Henriette Mathilde Maria Elizabeth Emilie (Mila) Snethlage | |
---|---|
Born | April 13, 1868 Gransee-Kraaz, Brandenburg district, Germany |
Died |
November 25, 1929 (aged 61) Porto Velho, Rondônia, Brazil |
Citizenship | Brazilian |
Nationality | German |
Fields | Ornithology |
Institutions | Museu Paraense Emílio Goeldi |
Alma mater | Albert Ludwig University of Freiburg in Breisgau |
Doctoral advisor | August Weismann |
Known for | Amazonian ornithology |
Influences | Emílio Goeldi, Bertha Lutz |
Notable awards | Brazilian Academy of Sciences |
Notes | |
This remarkable woman opened science
as a profession for Brazilian women. |
Maria Emilie Snethlage (April 13, 1868 – November 25, 1929) was a German-born Brazilian naturalist and ornithologist who worked on the bird fauna of the Amazon. Snethlage collected in Brazil from 1905 until her death. She was the director of the Museu Paraense Emílio Goeldi from 1914 to 1922. Several species of birds were described by her.

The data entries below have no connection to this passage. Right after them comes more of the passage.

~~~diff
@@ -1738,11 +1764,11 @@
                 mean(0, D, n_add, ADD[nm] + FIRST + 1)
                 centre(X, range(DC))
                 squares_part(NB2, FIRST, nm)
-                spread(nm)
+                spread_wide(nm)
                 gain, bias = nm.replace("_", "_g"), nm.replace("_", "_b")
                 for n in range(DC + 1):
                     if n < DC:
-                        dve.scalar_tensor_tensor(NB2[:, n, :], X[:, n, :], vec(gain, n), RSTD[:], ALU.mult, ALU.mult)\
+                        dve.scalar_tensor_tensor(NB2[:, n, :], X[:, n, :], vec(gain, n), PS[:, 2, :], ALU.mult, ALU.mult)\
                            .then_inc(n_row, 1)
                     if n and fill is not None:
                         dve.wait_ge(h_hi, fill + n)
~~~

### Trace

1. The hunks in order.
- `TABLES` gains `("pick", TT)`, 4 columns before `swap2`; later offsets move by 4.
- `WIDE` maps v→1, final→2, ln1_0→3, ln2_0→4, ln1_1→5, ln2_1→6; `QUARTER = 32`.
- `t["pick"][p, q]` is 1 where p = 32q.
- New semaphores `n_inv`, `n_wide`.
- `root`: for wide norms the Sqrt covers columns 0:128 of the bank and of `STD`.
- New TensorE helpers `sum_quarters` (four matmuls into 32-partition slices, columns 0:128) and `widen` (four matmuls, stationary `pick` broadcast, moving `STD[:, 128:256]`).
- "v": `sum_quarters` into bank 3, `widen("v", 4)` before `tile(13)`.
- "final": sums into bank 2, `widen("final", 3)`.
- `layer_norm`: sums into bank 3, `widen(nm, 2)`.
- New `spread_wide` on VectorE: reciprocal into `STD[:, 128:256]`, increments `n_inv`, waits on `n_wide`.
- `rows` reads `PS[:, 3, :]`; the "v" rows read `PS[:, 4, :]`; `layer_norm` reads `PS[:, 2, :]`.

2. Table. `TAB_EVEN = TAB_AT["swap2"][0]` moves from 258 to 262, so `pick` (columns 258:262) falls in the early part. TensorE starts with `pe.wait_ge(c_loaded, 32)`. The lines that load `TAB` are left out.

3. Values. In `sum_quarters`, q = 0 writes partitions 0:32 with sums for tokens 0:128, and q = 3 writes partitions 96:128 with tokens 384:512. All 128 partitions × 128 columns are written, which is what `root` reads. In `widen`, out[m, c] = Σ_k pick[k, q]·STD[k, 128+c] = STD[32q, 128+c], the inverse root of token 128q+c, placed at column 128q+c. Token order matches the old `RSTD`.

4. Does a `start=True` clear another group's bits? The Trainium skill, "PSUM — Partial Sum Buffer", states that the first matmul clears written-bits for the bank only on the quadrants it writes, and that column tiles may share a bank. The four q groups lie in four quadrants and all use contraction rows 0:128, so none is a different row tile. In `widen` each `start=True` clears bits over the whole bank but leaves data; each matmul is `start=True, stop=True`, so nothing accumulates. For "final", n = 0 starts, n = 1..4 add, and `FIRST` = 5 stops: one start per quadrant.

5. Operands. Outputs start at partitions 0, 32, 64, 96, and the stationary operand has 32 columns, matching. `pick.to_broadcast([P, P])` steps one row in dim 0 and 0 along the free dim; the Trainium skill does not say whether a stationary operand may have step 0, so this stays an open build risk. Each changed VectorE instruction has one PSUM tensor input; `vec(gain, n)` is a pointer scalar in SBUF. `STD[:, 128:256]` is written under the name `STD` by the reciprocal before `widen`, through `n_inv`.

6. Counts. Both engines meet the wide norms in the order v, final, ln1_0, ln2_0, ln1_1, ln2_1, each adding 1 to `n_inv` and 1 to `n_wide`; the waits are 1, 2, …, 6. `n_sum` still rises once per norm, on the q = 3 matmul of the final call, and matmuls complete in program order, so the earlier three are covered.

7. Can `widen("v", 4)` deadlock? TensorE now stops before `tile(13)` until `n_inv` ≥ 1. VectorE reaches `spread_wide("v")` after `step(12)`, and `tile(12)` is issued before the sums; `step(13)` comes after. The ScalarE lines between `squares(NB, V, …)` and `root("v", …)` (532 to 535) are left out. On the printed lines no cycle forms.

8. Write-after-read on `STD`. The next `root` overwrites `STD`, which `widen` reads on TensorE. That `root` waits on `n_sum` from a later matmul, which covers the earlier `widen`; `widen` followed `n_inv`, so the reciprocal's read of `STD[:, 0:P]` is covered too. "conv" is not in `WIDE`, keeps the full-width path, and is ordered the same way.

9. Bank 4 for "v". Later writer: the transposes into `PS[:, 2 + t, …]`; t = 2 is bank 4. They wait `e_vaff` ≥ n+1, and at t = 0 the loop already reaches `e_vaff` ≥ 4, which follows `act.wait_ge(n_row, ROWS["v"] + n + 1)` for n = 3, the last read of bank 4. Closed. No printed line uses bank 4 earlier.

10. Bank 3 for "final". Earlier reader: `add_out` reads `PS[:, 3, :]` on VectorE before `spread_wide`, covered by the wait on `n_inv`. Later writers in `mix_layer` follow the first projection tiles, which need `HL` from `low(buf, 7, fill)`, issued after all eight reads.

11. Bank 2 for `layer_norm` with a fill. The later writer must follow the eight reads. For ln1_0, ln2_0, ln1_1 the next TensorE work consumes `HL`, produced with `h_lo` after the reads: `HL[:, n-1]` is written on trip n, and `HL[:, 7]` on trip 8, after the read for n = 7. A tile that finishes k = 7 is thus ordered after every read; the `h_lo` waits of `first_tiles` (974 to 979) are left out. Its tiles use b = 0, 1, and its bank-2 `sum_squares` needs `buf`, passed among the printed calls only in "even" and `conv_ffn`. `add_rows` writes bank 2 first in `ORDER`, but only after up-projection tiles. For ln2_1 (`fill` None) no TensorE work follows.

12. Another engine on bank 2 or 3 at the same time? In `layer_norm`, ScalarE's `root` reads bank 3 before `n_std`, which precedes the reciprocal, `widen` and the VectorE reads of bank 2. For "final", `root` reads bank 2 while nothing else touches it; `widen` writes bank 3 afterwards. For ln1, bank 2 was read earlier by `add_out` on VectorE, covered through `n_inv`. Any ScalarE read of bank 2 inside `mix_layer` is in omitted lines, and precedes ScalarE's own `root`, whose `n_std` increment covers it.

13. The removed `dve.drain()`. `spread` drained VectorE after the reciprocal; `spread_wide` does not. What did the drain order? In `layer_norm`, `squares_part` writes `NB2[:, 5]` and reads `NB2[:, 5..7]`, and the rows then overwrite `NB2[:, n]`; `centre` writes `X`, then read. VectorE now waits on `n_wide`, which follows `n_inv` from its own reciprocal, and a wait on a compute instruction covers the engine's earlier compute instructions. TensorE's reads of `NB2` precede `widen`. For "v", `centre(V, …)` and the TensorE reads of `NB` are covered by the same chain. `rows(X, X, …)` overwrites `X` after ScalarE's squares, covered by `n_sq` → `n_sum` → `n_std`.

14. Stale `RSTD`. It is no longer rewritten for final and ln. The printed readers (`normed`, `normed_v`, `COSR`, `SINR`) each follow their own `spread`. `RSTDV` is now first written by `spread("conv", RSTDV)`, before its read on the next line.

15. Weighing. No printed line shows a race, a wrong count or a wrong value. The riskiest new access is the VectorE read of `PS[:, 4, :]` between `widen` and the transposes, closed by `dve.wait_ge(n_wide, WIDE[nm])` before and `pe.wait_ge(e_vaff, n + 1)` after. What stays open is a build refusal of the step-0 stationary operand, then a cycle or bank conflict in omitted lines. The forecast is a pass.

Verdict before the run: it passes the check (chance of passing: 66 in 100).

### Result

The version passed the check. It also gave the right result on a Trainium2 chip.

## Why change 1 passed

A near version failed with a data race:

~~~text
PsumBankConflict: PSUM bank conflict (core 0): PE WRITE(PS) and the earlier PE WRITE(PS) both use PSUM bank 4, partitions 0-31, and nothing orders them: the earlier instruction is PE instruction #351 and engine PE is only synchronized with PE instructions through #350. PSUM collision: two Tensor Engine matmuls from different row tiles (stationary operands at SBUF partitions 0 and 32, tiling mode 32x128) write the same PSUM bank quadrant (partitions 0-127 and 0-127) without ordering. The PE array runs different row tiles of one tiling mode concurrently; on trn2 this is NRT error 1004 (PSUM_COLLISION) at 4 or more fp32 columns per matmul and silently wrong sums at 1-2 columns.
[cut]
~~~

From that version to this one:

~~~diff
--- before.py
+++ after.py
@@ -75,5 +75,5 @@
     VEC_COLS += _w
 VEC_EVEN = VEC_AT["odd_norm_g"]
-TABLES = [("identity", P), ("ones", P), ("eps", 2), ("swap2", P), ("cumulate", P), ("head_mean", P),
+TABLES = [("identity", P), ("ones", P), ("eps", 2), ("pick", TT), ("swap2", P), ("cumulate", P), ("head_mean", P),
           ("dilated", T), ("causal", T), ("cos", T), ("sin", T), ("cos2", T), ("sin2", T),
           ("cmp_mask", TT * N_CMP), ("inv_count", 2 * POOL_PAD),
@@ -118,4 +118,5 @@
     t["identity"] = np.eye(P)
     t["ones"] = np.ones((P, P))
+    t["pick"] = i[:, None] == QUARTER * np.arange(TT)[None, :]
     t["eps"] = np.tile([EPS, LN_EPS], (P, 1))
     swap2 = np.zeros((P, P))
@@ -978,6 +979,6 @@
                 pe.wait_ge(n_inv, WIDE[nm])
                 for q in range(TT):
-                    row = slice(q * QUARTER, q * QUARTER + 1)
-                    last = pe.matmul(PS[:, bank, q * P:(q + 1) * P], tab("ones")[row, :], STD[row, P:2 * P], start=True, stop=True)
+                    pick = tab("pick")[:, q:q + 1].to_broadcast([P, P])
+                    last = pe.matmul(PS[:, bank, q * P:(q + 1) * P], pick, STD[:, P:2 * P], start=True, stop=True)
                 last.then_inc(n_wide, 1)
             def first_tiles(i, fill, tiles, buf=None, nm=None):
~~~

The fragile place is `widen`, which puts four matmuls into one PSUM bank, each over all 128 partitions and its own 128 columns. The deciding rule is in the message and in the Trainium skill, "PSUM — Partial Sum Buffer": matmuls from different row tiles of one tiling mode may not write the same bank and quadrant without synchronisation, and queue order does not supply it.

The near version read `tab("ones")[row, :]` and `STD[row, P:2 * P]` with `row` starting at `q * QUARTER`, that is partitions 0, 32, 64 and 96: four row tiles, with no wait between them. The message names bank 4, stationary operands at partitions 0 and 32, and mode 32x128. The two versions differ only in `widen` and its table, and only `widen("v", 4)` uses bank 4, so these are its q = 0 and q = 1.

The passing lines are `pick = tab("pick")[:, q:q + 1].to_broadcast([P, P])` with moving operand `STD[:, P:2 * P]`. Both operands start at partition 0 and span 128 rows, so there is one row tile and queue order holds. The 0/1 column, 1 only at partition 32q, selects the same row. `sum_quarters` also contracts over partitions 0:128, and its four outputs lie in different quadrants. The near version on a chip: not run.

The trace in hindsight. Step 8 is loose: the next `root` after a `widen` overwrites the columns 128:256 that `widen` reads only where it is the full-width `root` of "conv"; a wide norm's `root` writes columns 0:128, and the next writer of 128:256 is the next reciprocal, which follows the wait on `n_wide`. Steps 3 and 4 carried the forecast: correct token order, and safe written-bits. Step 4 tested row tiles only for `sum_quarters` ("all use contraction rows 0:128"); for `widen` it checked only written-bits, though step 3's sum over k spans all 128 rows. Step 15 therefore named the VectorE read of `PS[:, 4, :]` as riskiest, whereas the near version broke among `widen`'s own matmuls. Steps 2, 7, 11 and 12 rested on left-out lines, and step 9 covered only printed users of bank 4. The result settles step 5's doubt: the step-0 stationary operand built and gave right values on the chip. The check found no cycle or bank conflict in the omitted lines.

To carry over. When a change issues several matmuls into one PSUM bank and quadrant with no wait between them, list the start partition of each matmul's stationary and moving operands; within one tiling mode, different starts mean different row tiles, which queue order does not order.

Maria Emilie Snethlage was born in Kraatz (now part of Gransee) in the Province of Brandenburg, Prussia, and educated privately by her father Rev. Emil Snethlage, a Lutheran pastor, after the death of her mother. In 1889 she passed an examination that allowed her to teach young women at secondary school. At the age of 21 she studied French at Neuchatel and worked for a few years as a tutor in England, Ireland and Germany. She became interested in nature at an early age through the book Entdeckungsreisen in Feld und Flur by Hermann Wagner and she collected plants for a herbarium apart from sending notes on birds to Rudolf Blasius at a young age. In 1899, at the age of 30 she decided to study natural history at the University of Berlin. The conditions for her at attend university included the need to be in class five minutes before time and sit behind a folding screen. She was not to ask any questions during class and had to leave the premises only fifteen minutes after the end of the class. Snethlage was one of the pioneer women to attend university and she continued her studies in Jena and Freiburg, obtaining a doctorate in 1904, summa cum laude. Her thesis work was on insect musculature with August Weismann as thesis advisor. She then worked as a zoological assistant at the Berlin Natural History Museum before being hired by Emílio Goeldi for the natural history museum in Belém on the recommendation of Dr. A. Reichenow. Goeldi had worked since 1894 to head the Museo Paraense and when the Swiss zoologist Gottfried Hagmann (1874-1946) left the museum after disagreements with Goeldi, the vacancy was filled by Snethlage in 1905.